Isso não é raro: se não houver compatibilidade ou condições ideais, o procedimento não é realizado. E mais: nem sempre o órgão doado é considerado plenamente adequado. Um levantamento revela que, das 22 824 ofertas feitas pela Central Nacional de Transplantes (CNT) entre 2014 e 2021, 14 341 foram recusadas por problemas com a saúde dos doadores (63%). Trata-se, portanto, de uma sinfonia orquestrada, alheia a falsas impressões.

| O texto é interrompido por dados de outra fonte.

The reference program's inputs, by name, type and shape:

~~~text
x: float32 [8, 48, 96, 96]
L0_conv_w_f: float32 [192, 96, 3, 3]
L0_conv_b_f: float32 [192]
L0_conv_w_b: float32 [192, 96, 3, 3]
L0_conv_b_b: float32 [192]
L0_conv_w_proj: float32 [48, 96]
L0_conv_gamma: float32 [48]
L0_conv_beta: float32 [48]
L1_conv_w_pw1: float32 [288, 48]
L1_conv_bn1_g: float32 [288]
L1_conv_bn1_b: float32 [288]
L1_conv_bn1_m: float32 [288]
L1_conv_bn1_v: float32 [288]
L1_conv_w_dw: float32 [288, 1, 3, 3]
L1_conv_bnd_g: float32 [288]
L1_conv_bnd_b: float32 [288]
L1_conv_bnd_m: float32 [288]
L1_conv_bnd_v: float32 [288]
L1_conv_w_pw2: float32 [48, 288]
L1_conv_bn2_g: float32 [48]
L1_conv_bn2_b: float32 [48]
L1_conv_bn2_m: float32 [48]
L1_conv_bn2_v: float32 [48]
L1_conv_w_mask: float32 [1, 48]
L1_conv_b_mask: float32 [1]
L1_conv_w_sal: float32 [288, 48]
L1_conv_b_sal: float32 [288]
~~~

O cuidado é fundamental, sobretudo agora, em que os números de cirurgias estão se restabelecendo depois do impacto da pandemia. Espera-se aumento de 10% nas doações neste ano, mas os ruídos na engrenagem podem levar à diminuição da oferta, o principal gargalo. “O transplante começa na doação de órgãos”, afirma o cirurgião Paulo Manuel Pêgo Fernandes, presidente do conselho deliberativo da Associação Brasileira de Transplante de Órgãos (ABTO). Sem o início do processo, por óbvio, a história se rompe — e não por acaso, na busca de alternativas, cientistas têm estudado a produção de órgãos de animais geneticamente modificados para uso em humanos, assim como o desenvolvimento de peças em bioimpressão 3D.
São passos bonitos de uma extraordinária aventura da civilização. Essa área da medicina passou por avanços notáveis desde as primeiras experiências efetivas. O primeiro transplante cardíaco feito no Brasil, em 1968, apenas cinco meses depois da operação pioneira na África do Sul, foi conduzido pelo médico Euryclides Zerbini (1912-1993) no Hospital das Clínicas de São Paulo, tendo como paciente João Ferreira da Cunha, o João Boiadeiro, que sofria do mesmo problema de saúde de Faustão. Ou seja, o coração deles havia perdido a capacidade de bombear o sangue para o corpo.
Em 55 anos de existência, o programa público de transplantes brasileiro se tornou o maior do planeta. Desde 1997, foram realizados 138 984 procedimentos envolvendo corações, rins, fígados, intestinos, pulmões e afins. Faustão é beneficiário de uma fantasia humana transformada em realidade democrática. Na quinta-feira 31, quando esta edição de VEJA foi finalizada, ele passava bem — ria e falava: “Não é porque tenho dinheiro que estou bem”.